Find all lines in the records that include the word "IndirectOffsetOnAxis", and copy them out.

Records for processing »
· · · · · · ·

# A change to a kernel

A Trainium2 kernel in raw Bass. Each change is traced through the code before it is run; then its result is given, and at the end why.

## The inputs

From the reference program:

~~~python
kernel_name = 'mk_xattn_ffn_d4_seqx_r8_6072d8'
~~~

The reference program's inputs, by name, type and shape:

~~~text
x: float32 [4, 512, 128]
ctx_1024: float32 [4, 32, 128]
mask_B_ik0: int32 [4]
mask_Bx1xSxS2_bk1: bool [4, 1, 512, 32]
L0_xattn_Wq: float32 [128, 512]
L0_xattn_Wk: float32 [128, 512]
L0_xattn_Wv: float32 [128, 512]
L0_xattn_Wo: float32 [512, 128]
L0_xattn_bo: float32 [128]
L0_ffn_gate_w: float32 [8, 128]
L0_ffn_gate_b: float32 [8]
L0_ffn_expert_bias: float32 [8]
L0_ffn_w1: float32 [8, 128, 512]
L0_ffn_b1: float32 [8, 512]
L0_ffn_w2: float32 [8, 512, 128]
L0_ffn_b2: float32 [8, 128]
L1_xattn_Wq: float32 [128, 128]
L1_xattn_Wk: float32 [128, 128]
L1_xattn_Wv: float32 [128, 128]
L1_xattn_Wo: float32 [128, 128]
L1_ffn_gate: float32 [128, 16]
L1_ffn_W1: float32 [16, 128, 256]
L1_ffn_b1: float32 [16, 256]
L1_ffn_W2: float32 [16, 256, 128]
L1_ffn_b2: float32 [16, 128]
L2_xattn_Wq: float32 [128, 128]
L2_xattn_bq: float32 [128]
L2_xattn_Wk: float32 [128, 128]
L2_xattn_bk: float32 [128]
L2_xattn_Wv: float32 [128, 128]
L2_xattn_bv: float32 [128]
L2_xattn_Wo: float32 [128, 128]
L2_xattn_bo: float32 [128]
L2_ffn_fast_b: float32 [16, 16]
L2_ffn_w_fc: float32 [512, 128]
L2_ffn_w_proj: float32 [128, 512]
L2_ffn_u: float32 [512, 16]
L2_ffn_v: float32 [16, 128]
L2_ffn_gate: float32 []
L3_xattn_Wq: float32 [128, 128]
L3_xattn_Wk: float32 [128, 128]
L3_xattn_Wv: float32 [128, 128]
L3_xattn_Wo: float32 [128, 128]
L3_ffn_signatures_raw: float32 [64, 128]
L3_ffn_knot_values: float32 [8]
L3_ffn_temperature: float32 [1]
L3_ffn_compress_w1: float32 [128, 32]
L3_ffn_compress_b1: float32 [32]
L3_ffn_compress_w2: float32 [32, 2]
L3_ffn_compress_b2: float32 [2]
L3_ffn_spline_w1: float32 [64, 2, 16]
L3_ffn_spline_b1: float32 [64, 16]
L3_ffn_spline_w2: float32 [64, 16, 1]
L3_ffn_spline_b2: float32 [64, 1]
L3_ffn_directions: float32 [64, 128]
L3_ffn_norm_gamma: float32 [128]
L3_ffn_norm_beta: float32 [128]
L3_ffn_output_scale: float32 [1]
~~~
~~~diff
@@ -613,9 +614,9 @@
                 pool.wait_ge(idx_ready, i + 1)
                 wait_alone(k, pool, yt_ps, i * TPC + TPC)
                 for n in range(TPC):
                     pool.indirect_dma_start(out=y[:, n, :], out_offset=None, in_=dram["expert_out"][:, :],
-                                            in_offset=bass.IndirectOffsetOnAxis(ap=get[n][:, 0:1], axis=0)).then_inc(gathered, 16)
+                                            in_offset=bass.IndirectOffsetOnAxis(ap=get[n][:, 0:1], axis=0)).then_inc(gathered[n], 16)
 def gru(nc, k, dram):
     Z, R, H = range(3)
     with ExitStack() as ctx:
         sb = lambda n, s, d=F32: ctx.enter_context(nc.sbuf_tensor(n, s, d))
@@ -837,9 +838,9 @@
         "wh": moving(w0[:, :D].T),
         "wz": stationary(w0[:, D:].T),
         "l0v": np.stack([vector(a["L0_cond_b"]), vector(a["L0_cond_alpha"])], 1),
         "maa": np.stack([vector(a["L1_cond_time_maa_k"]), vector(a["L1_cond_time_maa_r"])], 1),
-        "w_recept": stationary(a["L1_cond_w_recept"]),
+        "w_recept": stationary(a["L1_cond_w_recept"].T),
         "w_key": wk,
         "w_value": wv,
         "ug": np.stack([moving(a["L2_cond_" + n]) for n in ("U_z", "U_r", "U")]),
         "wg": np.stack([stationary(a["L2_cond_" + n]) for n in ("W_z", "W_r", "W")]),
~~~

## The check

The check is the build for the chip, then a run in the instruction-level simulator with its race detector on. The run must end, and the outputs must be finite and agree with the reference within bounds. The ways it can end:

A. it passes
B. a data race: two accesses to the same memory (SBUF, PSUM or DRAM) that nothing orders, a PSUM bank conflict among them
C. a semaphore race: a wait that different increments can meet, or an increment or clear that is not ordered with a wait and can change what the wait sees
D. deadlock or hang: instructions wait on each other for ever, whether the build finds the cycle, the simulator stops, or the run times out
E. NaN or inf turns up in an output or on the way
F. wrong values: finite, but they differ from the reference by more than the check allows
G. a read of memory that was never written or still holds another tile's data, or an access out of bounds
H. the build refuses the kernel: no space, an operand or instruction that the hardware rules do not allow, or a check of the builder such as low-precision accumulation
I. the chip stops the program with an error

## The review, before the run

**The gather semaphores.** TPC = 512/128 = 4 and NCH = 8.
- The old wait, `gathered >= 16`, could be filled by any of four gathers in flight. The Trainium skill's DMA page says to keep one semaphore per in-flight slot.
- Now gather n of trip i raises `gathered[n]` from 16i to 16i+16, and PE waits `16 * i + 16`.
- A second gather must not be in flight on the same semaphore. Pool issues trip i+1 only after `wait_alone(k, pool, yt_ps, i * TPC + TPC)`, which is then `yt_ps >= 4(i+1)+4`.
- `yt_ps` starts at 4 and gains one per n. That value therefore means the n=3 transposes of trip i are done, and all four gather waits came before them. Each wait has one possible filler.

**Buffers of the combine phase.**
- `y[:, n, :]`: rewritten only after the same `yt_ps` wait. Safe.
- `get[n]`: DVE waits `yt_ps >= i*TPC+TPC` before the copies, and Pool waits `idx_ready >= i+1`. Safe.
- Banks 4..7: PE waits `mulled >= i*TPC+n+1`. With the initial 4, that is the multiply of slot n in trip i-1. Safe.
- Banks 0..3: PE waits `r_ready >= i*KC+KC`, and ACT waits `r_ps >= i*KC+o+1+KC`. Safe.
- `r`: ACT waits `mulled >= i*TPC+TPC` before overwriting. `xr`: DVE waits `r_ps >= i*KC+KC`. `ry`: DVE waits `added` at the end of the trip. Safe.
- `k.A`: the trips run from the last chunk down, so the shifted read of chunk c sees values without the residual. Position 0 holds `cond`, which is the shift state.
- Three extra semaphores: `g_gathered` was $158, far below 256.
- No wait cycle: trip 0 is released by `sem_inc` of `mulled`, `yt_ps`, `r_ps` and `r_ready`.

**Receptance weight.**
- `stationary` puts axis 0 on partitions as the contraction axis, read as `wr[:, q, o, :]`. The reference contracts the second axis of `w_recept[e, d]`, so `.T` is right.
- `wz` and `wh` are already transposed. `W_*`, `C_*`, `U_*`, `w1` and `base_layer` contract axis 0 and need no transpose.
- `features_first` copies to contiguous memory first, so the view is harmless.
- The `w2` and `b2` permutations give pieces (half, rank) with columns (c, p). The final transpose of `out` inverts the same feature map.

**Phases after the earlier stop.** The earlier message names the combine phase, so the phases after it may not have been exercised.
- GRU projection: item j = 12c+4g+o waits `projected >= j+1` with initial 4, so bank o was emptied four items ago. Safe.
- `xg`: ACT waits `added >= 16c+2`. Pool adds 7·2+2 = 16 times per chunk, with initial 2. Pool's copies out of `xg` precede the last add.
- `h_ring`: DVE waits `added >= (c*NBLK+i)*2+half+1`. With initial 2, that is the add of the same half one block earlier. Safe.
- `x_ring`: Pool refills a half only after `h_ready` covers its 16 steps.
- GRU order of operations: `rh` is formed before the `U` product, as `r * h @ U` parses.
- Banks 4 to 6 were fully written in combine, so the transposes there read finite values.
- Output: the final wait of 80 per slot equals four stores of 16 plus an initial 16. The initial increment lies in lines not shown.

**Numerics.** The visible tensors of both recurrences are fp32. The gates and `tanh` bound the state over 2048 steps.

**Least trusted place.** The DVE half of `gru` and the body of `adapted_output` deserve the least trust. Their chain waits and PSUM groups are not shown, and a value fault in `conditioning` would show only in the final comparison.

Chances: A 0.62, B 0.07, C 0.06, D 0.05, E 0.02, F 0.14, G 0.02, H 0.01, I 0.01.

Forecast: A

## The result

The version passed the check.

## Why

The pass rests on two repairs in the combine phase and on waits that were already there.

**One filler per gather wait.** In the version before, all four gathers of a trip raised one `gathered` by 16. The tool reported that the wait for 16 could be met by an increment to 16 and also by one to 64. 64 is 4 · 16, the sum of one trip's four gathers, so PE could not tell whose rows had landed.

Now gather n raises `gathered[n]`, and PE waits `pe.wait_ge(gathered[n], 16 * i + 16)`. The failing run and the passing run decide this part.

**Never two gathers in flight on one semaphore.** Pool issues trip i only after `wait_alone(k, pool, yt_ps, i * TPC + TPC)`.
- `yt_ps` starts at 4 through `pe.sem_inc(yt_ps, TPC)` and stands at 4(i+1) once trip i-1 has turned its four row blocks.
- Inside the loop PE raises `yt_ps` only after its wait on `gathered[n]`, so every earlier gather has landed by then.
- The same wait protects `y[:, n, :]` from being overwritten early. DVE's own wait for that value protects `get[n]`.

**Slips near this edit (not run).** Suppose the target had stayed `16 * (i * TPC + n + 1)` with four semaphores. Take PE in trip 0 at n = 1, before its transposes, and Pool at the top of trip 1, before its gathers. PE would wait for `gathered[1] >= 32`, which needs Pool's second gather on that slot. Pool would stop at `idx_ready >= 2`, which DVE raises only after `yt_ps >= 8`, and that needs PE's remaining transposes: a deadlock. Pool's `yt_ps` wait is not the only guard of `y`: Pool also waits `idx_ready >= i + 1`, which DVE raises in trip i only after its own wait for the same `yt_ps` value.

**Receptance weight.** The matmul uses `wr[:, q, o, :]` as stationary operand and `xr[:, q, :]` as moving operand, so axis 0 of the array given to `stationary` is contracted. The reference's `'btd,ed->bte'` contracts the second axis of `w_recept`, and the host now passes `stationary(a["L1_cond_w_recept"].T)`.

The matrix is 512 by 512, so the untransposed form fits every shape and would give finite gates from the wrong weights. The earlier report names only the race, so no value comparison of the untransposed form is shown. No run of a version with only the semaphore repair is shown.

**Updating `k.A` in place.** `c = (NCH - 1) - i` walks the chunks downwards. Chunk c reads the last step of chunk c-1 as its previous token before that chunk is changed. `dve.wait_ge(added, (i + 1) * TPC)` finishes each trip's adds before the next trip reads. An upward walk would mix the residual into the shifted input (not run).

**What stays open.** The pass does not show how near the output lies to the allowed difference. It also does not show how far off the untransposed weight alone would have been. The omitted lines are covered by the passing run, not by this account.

· · · · · · ·

Task output »
-                                            in_offset=bass.IndirectOffsetOnAxis(ap=get[n][:, 0:1], axis=0)).then_inc(gathered, 16)
+                                            in_offset=bass.IndirectOffsetOnAxis(ap=get[n][:, 0:1], axis=0)).then_inc(gathered[n], 16)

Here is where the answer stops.